Cyber education is also critical to our nation's economic growth as evidenced by a recent survey, conducted by Zogby International for NCSA and Symantec, of U.S. small business owners that shows a high portion of businesses need employees with cybersecurity skills. When employers were asked to rate skills necessary for new hires, U.S. small businesses report the following skills are very relevant or essential:

•     Understanding privacy (51 percent);
•     Importance of protecting intellectual property (49 percent);
•     Basic knowledge of using technology ethically (47 percent);
•     Basic knowledge of Internet security practices (passwords, identifying secure websites) (44 percent).

In addition, NCSA and Microsoft recently conducted research on the state of cybersecurity education and the results make clear better cyber education is needed in America's K-12 classrooms. More than one-third of U.S. K-12 teachers (36 percent) received zero hours of professional development training by their school districts in issues related to online safety, security and ethics in the past year. (86 percent received less than six hours of related training).

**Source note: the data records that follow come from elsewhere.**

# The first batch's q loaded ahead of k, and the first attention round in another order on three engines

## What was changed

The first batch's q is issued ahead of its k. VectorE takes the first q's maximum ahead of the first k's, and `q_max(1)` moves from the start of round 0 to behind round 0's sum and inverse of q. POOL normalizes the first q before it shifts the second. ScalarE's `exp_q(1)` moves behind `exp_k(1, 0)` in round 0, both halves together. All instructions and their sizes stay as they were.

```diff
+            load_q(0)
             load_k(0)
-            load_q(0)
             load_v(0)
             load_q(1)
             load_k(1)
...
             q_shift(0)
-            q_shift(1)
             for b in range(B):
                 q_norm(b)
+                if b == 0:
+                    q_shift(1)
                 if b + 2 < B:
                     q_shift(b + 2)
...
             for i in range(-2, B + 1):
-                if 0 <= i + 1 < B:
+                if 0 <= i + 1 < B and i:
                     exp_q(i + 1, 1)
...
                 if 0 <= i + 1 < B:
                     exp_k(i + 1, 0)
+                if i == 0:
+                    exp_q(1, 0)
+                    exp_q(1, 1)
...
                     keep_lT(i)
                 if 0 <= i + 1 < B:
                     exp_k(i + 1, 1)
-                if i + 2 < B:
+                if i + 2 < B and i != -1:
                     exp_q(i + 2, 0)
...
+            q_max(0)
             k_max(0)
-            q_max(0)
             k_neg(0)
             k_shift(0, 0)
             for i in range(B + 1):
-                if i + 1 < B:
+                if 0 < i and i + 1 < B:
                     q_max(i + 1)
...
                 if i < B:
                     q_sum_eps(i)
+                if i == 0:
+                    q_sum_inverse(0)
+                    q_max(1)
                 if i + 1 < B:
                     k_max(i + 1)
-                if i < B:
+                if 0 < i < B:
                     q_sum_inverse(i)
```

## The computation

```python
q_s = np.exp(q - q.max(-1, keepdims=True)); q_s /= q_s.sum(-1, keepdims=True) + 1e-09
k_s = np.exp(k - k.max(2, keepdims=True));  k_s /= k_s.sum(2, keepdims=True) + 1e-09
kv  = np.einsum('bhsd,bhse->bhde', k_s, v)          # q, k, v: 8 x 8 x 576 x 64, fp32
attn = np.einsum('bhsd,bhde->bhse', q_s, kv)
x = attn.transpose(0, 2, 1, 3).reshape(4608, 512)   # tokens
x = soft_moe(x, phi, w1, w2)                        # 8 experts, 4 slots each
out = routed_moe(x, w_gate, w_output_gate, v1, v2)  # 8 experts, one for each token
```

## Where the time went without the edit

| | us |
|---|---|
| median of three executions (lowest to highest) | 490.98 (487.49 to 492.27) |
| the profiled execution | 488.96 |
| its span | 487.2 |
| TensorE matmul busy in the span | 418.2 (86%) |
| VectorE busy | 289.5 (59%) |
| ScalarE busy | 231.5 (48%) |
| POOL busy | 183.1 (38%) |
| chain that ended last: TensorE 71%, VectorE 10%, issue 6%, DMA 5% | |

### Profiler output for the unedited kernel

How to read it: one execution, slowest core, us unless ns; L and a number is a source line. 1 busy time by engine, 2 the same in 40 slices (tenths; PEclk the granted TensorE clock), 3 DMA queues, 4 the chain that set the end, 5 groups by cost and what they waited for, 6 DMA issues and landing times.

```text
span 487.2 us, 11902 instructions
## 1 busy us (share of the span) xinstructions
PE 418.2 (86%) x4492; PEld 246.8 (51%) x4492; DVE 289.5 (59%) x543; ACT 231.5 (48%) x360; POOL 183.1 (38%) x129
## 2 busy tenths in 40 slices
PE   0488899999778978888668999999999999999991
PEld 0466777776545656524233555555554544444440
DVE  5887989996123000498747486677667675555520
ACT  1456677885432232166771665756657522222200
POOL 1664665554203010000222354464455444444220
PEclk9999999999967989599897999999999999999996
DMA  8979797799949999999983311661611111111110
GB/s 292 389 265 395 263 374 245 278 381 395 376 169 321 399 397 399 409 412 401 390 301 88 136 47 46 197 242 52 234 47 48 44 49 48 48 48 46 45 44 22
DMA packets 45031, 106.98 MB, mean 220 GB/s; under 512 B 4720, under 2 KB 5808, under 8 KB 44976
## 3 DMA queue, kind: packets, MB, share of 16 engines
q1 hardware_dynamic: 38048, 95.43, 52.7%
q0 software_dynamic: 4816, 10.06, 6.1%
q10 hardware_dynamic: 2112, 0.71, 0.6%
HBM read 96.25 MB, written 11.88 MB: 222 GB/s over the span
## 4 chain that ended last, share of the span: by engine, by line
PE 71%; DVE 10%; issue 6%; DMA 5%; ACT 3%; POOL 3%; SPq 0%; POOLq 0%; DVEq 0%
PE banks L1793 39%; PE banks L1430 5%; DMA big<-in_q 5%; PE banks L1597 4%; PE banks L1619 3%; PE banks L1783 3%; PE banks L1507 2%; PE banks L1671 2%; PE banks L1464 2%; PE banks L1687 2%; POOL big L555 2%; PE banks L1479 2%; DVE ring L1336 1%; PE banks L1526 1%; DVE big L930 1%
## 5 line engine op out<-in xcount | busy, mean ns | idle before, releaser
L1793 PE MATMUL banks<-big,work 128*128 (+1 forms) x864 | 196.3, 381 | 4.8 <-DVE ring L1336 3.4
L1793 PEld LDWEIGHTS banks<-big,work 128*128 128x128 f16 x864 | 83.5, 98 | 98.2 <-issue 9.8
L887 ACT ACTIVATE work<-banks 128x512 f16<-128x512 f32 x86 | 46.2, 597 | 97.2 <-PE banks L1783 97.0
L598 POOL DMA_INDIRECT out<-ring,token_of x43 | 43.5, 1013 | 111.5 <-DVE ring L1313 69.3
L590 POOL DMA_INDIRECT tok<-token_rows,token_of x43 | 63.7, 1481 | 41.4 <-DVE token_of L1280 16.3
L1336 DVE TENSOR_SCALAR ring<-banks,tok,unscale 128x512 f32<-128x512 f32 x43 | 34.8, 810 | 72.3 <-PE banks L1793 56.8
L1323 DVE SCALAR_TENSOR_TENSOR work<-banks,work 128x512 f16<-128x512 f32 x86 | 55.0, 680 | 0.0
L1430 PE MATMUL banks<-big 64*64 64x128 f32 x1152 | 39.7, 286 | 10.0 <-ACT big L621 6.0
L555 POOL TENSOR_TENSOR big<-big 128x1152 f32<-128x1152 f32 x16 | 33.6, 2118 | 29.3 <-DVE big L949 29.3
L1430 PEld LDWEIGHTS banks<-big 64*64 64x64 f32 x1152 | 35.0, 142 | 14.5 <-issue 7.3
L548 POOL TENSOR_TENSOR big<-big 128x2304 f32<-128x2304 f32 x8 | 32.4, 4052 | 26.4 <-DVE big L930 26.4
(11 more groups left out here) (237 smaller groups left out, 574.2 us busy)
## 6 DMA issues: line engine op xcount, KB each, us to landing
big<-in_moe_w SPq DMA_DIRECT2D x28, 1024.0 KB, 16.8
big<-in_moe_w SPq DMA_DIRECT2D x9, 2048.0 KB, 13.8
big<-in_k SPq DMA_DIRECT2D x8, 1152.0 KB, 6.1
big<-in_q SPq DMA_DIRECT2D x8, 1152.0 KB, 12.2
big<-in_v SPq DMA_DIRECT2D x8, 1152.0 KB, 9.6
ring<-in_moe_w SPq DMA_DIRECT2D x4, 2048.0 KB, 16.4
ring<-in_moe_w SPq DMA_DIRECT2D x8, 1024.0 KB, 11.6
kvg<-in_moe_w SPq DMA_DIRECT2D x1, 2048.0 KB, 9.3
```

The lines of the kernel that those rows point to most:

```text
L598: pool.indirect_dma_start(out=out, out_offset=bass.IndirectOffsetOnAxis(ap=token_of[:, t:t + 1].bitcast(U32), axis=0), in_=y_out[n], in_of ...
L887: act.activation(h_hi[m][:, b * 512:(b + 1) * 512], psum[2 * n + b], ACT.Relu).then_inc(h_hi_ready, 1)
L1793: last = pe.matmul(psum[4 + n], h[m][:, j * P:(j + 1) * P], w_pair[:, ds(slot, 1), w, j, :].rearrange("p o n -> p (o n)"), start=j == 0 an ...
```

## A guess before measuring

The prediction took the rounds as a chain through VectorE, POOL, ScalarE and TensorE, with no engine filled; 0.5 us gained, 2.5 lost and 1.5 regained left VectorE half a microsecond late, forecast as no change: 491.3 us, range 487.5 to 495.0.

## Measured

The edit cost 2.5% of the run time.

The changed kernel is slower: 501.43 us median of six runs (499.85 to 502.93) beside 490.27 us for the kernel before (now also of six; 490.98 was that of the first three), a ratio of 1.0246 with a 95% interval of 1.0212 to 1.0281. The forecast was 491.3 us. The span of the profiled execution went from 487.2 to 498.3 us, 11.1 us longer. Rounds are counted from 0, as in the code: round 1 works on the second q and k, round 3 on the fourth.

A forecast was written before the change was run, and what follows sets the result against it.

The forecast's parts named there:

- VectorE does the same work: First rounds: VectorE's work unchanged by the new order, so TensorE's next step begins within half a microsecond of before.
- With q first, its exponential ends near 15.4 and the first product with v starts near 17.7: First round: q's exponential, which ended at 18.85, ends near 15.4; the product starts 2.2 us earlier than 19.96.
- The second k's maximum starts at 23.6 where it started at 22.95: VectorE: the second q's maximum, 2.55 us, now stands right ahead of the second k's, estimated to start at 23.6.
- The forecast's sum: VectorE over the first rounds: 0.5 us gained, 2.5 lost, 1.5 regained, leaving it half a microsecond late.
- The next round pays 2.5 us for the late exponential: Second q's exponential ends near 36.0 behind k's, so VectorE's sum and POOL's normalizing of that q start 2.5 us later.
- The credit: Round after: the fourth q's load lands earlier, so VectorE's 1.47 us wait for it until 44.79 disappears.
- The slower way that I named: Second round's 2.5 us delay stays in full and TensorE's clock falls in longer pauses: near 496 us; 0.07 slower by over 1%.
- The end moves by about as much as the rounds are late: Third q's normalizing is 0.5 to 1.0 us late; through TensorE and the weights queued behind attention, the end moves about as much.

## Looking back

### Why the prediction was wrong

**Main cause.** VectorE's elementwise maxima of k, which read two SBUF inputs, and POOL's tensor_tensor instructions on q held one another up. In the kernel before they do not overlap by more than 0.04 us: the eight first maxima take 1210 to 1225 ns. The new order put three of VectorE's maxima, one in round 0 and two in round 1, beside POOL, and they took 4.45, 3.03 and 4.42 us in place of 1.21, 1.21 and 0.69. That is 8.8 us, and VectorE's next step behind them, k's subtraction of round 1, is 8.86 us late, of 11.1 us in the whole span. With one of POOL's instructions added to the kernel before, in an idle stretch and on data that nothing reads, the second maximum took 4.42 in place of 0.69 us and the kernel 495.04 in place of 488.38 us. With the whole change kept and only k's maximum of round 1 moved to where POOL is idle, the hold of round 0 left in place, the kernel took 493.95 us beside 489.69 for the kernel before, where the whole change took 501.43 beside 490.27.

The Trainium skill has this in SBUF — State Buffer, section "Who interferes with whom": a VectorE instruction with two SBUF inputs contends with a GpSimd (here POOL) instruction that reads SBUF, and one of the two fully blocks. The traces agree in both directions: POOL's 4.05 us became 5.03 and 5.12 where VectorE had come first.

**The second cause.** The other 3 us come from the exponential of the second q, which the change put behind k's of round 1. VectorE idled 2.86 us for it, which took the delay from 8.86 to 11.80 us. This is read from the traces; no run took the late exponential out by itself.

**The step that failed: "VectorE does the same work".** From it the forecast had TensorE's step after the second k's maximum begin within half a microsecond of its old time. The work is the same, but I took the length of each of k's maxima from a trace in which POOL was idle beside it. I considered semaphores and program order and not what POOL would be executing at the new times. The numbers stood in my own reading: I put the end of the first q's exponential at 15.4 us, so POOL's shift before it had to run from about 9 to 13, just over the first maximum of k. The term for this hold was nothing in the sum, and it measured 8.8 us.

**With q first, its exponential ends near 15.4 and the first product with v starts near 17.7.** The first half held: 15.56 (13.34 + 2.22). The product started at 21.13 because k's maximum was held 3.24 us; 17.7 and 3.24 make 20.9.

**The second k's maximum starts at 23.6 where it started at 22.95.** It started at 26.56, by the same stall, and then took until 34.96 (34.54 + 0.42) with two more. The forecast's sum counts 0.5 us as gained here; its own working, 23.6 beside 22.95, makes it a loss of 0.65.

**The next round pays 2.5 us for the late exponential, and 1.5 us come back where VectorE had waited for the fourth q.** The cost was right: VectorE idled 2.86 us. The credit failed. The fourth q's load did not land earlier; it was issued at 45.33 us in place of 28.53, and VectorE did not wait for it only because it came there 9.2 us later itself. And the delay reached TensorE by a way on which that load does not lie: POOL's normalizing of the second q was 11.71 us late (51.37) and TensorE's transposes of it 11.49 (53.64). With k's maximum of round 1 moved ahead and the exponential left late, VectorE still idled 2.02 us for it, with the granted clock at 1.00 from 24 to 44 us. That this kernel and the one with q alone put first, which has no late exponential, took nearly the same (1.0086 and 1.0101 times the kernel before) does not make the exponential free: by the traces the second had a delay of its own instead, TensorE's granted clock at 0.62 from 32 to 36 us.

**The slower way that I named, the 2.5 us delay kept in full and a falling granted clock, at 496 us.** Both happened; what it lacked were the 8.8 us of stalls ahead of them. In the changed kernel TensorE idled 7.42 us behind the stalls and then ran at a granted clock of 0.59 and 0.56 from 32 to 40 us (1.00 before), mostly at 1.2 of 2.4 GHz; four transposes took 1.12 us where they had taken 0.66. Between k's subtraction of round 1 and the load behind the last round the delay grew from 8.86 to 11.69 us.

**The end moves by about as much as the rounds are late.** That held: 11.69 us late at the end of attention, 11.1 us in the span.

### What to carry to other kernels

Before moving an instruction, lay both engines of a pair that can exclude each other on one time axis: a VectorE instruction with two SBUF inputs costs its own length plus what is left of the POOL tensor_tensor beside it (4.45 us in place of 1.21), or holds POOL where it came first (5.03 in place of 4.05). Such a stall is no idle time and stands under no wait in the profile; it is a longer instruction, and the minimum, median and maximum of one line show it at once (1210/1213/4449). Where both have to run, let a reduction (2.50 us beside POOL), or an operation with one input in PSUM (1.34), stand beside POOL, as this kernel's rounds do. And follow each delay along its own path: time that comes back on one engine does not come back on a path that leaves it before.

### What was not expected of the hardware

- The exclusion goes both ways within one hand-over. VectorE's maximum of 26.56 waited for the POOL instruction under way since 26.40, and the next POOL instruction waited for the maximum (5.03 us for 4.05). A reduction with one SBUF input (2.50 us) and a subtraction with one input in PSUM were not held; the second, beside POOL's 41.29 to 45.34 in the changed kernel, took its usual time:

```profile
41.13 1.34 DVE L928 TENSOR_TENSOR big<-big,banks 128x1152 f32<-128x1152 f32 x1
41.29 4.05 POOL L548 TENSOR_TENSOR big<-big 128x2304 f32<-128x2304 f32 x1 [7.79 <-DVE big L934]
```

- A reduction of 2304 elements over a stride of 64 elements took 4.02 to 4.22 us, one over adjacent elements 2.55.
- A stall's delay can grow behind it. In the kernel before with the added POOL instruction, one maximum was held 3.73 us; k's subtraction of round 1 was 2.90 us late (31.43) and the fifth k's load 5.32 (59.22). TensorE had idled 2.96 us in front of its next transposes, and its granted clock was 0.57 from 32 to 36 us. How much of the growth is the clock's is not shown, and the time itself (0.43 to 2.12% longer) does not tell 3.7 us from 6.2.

Only 51 percent of teachers agree their school districts do an adequate job of preparing students for online safety, security and ethics. Few K–12 educators are teaching topics that would prepare students to be cybercapable employees or cybersecurity-aware college students. In the past year, a mere 4 percent taught about careers in cybersecurity; 20 percent taught about knowing when it is safe to download files; 23 percent taught about using strong passwords; and just 7 percent taught about the role of the Internet in the U.S. economy.